EXERCISE INSTRUCTIONS
The required output is the line with "12. Deadlock over" and each line that follows it to the end of the entries below, copied exactly and with nothing added.

*** RECORDS FOR THIS EXERCISE Section Begins ***

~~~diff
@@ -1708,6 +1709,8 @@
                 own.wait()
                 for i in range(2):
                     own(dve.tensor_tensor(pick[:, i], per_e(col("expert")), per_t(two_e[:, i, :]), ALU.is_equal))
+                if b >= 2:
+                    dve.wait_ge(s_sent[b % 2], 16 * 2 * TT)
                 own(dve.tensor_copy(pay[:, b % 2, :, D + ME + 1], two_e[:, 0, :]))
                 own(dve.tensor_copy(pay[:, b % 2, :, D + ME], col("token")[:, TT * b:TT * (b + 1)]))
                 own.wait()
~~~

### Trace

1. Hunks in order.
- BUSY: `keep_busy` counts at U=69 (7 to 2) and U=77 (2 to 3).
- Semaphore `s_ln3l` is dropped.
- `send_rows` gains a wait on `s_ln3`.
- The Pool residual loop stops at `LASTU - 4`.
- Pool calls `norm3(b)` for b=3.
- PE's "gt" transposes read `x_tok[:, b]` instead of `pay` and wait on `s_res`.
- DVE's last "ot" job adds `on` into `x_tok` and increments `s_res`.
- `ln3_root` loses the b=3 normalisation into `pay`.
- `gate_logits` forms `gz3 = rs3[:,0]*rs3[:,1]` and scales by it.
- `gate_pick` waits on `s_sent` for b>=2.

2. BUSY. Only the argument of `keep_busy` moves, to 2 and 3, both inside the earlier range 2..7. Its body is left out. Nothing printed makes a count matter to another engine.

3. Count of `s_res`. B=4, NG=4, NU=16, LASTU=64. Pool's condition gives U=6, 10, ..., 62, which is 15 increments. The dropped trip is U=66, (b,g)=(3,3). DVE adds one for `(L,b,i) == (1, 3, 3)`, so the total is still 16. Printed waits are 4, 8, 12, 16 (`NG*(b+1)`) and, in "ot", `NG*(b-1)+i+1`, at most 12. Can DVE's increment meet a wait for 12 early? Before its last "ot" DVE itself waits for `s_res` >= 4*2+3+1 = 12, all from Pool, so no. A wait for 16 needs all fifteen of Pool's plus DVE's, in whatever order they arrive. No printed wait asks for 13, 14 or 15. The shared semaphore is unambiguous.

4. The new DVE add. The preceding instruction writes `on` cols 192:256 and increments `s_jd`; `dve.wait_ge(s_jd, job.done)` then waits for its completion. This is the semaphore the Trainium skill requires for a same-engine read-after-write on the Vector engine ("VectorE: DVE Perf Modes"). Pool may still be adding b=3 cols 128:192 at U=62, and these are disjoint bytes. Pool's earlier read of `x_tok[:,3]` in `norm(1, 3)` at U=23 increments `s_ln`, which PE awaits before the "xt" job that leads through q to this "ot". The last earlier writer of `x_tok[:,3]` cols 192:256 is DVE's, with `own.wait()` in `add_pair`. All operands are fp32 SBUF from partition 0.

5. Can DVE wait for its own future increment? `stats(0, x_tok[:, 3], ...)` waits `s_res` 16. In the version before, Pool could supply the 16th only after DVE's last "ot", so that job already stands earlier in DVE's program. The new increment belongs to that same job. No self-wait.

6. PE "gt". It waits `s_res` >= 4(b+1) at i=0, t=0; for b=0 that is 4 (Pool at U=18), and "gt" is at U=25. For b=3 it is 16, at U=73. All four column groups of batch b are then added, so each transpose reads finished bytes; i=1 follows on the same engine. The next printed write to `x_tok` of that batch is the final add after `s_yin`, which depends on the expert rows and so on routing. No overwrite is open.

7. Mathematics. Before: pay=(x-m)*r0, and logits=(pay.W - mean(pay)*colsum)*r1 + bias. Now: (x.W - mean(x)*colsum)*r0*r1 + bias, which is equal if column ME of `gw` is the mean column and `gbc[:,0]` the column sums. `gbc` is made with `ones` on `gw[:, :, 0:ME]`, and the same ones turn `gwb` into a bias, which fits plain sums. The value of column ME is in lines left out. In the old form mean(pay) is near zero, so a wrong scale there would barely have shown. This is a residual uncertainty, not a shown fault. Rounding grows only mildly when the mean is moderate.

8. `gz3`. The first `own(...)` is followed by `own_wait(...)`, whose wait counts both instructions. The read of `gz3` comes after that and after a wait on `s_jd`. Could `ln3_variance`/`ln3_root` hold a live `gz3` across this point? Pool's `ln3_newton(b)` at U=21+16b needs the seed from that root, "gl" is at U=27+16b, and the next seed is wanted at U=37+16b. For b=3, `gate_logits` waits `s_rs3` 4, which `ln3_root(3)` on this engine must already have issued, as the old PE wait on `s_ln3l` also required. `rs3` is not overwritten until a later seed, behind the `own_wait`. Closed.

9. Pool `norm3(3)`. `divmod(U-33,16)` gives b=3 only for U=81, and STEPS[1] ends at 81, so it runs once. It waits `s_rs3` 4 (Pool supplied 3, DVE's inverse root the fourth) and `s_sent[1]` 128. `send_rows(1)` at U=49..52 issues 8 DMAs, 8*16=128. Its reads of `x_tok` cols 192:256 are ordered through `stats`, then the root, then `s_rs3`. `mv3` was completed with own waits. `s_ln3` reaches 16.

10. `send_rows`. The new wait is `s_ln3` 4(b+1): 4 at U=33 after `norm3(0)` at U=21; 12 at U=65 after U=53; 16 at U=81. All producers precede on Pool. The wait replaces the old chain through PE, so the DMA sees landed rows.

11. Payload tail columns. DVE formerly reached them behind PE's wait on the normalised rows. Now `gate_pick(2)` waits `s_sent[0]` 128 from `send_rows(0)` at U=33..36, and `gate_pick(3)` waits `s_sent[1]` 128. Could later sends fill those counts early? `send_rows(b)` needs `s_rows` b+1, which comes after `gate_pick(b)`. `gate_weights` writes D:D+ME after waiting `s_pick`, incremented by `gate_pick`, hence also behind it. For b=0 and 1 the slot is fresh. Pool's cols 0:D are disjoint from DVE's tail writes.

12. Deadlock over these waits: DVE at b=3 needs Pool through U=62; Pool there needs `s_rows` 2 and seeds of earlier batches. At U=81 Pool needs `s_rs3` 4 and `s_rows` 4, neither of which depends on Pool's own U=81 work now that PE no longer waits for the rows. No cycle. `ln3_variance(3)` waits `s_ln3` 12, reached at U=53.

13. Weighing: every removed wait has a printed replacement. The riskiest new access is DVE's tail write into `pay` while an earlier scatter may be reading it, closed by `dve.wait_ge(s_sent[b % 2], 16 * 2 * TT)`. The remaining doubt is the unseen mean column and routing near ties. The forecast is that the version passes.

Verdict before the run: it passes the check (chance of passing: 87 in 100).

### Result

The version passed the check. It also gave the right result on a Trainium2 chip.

*** RECORDS FOR THIS EXERCISE Section Ends ***

RESPONSE AREA
12. Deadlock over these waits: DVE at b=3 needs Pool through U=62; Pool there needs `s_rows` 2 and seeds of earlier batches. At U=81 Pool needs `s_rs3` 4 and `s_rows` 4, neither of which depends on Pool's own U=81 work now that PE no longer waits for the rows. No cycle. `ln3_variance(3)` waits `s_ln3` 12, reached at U=53.

13. Weighing: every removed wait has a printed replacement. The riskiest new access is DVE's tail write into `pay` while an earlier scatter may be reading it, closed by `dve.wait_ge(s_sent[b % 2], 16 * 2 * TT)`. The remaining doubt is the unseen mean column and routing near ties. The forecast is that the version passes.

Verdict before the run: it passes the check (chance of passing: 87 in 100).

### Result

The version passed the check. It also gave the right result on a Trainium2 chip.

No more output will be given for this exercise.